Определив представление о фундаментальных свойствах человеческой души в православной антропологии, мы переходим к рассмотрению православного понимания развития человека с момента сотворения мира. Согласно тексту Библии творение человека значительно отличается от творения всего остального мира: перед творением человека Лица св. Троицы совещаются о нем; сначала творится тело человека, а потом оно восстанавливается к жизни; между творением мужчины и творением женщины положен временной промежуток; только после творения человека Бог находит мир совершенным (Быт. 2). Человек сотворен по образу Божьему и по подобию. Образ Божий — это сама сущность души человека. Некоторые из святых отцов (например, Григорий Нисский и Иоанн Дамаскин) усматривают богообразность не только в духовной, но и в телесной природе человека. Подобие — то, что получено от Святого Духа, это свойства души. Человек сотворен свободным. Разум и свобода взаимосвязаны, так как без свободы разум становится бессмысленным, равно как и свобода без разума. Свобода в православии рассматривается в двух аспектах: как способность поступать в соответствии со своей природой и как способность выбора реализации чьей-либо воли.

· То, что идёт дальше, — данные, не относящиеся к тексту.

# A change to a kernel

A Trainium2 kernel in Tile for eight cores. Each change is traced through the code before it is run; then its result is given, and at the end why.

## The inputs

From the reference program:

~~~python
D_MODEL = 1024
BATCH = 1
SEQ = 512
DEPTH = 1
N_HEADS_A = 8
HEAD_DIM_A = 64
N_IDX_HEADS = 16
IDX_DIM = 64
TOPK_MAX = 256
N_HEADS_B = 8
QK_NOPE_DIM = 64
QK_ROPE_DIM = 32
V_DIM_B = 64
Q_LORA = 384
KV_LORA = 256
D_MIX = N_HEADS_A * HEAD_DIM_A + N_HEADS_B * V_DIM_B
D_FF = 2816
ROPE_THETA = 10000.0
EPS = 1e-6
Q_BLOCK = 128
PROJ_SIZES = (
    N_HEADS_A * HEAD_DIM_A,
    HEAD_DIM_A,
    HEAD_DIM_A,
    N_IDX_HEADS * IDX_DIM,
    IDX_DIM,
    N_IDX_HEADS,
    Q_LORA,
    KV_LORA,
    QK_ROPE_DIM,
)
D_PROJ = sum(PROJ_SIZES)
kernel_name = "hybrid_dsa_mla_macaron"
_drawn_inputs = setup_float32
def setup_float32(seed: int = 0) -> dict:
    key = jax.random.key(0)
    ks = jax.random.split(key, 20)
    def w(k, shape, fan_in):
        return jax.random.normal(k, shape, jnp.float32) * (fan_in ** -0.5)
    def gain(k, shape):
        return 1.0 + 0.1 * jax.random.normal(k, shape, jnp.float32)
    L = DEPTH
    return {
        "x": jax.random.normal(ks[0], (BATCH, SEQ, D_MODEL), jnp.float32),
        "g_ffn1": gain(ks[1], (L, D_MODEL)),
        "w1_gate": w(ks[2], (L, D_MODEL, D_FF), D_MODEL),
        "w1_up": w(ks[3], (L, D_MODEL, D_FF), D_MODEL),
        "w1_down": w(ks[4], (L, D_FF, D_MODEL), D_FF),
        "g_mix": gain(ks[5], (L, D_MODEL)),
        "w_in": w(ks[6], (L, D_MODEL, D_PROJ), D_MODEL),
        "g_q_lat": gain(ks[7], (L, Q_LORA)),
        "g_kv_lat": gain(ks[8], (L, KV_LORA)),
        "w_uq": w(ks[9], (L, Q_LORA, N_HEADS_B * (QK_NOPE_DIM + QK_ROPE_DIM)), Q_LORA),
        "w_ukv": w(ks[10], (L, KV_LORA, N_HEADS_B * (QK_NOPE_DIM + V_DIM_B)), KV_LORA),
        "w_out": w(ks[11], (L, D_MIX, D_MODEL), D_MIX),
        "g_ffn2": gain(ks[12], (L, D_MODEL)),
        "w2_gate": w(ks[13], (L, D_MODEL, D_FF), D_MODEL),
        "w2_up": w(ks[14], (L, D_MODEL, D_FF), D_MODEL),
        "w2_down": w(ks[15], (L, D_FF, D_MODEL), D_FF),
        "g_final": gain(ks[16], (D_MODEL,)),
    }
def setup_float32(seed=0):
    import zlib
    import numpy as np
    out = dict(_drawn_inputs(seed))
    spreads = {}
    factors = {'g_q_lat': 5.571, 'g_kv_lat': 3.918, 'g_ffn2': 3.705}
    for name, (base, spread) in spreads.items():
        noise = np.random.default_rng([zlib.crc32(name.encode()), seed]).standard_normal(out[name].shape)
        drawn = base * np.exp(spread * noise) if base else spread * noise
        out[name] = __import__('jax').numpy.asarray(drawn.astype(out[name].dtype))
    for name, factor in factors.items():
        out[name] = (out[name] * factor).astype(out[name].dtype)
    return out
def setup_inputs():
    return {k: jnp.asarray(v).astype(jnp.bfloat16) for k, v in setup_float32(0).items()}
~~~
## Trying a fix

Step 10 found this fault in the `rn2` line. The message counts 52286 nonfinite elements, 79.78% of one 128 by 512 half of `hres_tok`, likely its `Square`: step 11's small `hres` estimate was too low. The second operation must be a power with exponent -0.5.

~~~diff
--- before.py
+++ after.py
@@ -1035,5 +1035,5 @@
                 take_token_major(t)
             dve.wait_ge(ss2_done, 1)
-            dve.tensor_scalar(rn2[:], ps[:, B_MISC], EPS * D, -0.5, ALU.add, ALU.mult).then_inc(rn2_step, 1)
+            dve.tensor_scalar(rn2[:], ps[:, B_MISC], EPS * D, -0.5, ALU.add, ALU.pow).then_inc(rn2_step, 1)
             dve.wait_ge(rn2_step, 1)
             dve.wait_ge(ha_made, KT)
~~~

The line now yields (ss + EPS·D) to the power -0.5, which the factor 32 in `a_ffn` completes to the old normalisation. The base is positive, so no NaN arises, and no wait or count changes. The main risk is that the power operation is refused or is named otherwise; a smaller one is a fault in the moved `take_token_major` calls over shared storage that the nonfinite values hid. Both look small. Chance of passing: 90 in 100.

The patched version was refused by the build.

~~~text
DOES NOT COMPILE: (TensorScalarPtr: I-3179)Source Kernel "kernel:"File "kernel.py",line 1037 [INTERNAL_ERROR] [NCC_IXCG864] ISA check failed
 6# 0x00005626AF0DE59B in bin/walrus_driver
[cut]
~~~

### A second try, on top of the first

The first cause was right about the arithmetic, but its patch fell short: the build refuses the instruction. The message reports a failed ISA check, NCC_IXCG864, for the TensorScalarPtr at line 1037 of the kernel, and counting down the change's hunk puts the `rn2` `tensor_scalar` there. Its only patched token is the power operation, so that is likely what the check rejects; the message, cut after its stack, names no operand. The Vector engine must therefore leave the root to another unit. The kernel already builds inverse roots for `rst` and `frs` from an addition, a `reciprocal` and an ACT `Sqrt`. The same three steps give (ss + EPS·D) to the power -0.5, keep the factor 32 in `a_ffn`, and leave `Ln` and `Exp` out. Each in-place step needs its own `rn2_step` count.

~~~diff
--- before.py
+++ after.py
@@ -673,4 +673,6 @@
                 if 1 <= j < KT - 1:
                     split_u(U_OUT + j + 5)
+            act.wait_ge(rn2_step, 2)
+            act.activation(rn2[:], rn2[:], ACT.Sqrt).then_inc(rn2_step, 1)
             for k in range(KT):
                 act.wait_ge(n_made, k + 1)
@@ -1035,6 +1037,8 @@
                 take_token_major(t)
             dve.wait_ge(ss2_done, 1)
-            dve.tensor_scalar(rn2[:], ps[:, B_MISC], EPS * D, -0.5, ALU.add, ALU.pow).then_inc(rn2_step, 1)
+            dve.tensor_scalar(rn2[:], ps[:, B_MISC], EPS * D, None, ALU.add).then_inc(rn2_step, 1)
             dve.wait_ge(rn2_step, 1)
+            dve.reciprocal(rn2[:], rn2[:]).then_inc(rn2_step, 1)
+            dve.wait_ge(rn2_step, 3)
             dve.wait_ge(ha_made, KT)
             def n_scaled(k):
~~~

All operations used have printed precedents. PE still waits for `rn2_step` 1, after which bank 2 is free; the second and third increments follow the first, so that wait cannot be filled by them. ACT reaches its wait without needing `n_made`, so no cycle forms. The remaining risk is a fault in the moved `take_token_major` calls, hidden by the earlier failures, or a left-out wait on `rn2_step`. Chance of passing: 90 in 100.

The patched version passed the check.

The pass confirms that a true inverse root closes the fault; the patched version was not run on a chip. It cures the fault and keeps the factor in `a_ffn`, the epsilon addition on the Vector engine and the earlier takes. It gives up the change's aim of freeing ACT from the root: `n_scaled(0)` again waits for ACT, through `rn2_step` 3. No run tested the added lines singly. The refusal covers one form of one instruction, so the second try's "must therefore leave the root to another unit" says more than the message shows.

Первым переломным моментом в истории человечества христианство называет грехопадение первых людей (Быт. 3). Опытное познание Адамом зла приводит к серьезным изменениям не только человеческой природы, но и материального мира в целом. Зло считается противоестественным человеку. Таким образом, совершая зло, человек идет против своей природы, а следовательно утрачивает свободу. Происходит смешение добра со злом, и с этого момента любое действие человека, любое его чувство или помышление несет в себе хоть малую толику зла.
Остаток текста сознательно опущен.